Wondering: What is Robotic Welding?
The process of robotic welding requires the mixing of heat and pressure of materials, usually metals. Mainly, manual welding was done until the 1980s when robots for automated space soldering were adopted in the automotive industry. Since then, robotic welding has continued to develop, with approximately 50% of today’s robots used for soldering automation. Welding robots provide more efficiency, consistency, and speed to the skill level of an experienced welder. As witnessed by welder withdrawals and expanding the welding gap in current workers, automation of welding processes is becoming even more important with industrial robots.
Robotic welding means full automation with mechanical manipulation and robotic tooling programmed for handling and welding parts for a welding application. Robotic soldering may also be known as automatic soldering. Industrial robots can complete welds by pre-programmed routes, guidance for the robotic vision system, or a combination of both for more complicated applications. The robotic manipulator’s managed drives ensure accuracy and precision of the results in durable, high-quality welds.
Most robots are six-axis robots that are used to automate soldering applications. These joint robots have a single-arm configuration that is capable of working from any angle because of their wide range of movement. Six-axis welding robots can weld big bits, obtain easy angles or fit in narrow spaces. A top option for manufacturers who want to automate a welding process is the FANUC Arcmate 120ic. For robotic welding, robotic robots can also be used. They are suitable to operate on large welds with their robotic system, but their range of motion is limited to 3 axes.
To automate a welding process, more than just an industrial robot is needed. Welding robots should be equipped with a power supply for robot welding, a torch welding, a wire feeder, robotic positioners, and a reamer. In one robotic work cell, all of these components can be contained. The robotic cells provide robots with a secure welding area by protecting floor staff against any welding threat. Workcells permit robots to operate to optimum productivity and efficiency.
A series of steps are initiated and supervised by an operator in the traditional robotic welding phase. The operator starts by holding a workpiece on the first or two workstations from outside the cell. The workpiece is secured and placed with the positioning system. To run the desired welding program, the operator will use the robot controller. After the robot has been picked; the welding process starts inside the work cell while the workpiece is prepared by loading onto the still workpiece.
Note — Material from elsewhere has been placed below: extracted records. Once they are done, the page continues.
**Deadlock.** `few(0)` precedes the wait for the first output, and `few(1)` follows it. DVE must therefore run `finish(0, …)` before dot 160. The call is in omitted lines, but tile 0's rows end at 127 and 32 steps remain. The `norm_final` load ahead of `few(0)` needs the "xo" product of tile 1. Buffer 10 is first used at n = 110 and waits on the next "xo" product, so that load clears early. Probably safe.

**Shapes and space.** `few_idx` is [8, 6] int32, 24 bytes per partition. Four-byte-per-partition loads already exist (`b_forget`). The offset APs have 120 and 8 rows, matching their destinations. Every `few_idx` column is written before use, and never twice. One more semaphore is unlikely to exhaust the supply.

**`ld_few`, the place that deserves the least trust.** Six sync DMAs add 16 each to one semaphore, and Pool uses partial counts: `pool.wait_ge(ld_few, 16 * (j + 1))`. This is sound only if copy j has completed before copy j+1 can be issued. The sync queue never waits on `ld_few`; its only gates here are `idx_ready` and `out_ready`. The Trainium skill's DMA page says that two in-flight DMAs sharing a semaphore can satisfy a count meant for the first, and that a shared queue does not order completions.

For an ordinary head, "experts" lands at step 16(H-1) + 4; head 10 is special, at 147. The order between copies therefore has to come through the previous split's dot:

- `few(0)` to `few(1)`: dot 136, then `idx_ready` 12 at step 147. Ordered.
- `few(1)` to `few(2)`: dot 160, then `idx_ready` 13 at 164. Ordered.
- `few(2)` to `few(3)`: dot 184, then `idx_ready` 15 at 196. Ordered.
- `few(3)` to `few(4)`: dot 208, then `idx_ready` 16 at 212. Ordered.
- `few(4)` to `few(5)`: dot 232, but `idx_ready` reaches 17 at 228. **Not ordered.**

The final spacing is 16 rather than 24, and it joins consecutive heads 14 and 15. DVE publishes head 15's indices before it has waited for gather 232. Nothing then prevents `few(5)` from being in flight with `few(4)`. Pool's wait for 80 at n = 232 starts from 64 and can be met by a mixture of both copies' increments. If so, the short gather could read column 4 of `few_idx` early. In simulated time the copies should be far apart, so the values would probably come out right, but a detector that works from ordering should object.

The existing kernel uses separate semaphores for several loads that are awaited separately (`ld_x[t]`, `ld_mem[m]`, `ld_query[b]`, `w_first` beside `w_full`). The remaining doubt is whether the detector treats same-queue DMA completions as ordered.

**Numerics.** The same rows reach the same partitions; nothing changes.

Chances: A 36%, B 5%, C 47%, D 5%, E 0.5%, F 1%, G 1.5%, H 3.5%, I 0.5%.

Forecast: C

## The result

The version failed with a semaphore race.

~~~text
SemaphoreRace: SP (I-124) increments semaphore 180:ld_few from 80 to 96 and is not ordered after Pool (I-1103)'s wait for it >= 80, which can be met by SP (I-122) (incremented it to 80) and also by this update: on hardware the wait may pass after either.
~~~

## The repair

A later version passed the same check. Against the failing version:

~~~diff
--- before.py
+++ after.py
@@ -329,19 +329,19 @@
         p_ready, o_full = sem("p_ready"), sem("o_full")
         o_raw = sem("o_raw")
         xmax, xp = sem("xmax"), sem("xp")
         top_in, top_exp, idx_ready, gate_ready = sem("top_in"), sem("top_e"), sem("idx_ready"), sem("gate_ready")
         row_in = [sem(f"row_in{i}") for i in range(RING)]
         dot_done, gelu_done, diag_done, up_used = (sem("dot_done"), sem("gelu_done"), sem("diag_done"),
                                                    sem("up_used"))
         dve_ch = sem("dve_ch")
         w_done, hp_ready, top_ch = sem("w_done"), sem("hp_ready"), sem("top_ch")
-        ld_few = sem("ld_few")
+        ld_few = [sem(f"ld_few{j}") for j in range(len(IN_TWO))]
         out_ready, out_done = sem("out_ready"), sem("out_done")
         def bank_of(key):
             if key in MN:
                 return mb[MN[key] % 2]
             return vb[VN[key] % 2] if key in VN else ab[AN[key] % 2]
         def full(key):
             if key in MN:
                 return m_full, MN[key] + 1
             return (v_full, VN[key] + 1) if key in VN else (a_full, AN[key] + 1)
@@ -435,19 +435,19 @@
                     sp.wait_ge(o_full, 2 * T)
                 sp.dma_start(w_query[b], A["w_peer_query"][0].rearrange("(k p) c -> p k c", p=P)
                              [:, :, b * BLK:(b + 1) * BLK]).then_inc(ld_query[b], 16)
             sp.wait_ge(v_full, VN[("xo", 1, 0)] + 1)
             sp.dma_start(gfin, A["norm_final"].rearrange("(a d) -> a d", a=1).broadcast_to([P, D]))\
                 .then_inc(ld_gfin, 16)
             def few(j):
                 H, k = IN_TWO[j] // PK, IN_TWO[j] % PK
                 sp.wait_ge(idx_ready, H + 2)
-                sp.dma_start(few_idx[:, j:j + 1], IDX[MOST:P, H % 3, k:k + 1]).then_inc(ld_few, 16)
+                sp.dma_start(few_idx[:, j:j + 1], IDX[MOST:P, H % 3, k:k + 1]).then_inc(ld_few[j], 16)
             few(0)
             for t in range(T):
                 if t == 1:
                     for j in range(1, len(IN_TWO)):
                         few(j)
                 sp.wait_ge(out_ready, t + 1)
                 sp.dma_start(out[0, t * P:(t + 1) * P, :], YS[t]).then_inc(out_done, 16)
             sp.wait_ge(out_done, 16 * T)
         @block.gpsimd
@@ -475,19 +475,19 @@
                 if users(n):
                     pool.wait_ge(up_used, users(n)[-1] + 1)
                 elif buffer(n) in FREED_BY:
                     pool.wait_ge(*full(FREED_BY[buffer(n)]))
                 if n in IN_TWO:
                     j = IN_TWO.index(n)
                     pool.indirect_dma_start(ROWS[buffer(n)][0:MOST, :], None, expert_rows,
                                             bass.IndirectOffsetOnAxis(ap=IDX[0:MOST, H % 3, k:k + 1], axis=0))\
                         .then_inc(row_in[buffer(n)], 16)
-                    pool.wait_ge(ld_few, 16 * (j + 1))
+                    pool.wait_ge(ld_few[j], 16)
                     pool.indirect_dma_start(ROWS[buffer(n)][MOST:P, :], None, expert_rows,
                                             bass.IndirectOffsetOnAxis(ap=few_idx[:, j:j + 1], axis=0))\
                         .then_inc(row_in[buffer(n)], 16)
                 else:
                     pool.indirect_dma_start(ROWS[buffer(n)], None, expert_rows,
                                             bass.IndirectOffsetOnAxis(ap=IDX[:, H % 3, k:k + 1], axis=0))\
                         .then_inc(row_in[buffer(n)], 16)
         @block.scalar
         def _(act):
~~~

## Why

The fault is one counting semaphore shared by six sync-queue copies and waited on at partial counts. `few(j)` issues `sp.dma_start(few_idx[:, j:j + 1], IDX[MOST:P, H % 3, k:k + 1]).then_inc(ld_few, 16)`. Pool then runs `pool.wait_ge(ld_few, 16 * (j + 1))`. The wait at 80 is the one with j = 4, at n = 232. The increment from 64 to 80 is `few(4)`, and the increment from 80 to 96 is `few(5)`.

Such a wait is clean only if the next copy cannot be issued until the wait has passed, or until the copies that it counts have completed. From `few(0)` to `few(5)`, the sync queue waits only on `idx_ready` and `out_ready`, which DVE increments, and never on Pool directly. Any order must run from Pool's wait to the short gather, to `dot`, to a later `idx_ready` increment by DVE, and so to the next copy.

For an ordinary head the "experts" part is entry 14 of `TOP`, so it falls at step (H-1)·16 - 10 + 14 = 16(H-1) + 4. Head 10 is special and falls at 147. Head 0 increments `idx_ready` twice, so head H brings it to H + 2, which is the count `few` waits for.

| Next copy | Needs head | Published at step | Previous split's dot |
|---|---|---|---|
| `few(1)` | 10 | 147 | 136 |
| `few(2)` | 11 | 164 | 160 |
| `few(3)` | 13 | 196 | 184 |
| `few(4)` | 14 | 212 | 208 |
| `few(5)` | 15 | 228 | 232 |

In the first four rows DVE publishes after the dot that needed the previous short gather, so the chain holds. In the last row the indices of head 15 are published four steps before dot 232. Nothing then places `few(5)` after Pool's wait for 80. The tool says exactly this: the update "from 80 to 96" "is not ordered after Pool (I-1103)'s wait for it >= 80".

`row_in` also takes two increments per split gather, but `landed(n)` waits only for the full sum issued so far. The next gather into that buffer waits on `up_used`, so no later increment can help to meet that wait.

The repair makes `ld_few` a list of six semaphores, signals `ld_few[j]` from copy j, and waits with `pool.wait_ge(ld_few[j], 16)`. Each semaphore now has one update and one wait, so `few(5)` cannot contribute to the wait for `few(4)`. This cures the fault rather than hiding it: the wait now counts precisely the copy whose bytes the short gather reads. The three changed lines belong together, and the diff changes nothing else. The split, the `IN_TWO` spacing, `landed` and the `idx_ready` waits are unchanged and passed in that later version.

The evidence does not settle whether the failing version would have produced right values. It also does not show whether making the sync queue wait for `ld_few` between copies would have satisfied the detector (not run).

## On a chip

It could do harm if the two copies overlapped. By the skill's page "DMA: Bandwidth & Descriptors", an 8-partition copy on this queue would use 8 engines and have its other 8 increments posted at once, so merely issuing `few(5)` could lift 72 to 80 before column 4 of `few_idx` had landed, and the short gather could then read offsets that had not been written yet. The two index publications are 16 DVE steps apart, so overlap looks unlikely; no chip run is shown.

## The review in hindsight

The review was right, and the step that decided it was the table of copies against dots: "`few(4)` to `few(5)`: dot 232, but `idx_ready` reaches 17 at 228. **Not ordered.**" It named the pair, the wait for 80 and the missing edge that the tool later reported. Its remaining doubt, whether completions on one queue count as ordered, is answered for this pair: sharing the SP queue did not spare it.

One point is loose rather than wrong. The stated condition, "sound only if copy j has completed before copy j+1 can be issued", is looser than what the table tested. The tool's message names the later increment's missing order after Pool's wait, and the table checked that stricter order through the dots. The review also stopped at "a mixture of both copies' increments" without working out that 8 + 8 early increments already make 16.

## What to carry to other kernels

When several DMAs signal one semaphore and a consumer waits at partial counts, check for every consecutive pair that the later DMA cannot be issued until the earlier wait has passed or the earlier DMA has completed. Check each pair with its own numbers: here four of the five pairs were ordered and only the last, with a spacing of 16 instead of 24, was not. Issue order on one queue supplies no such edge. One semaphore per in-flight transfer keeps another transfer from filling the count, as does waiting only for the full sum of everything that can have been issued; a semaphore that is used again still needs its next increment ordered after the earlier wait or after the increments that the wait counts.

The reamer is designed to clean the welding torch between parts when the welding is done. The ABB 2600 and the FANUC Arc Mate 100ic are common robots used in cells such as these. The positioner rotates with the preloaded piece until washed, and positions it before the robot during the next solder cycle. The operator can detach the completed workpiece from the first workstation, which now is idle.
The application of robotic welding can be divided into two categories: resistance and arc welding. Processes of resistance welding involve spot welding that is commonly used in automotive production. The FANUC R-2000ib offers an example of a spot welding robot. MIG, TIG, FCAW, and plasma welding applications include arc welding processes. The Motoman MA1400 is specially built for arc soldering automation.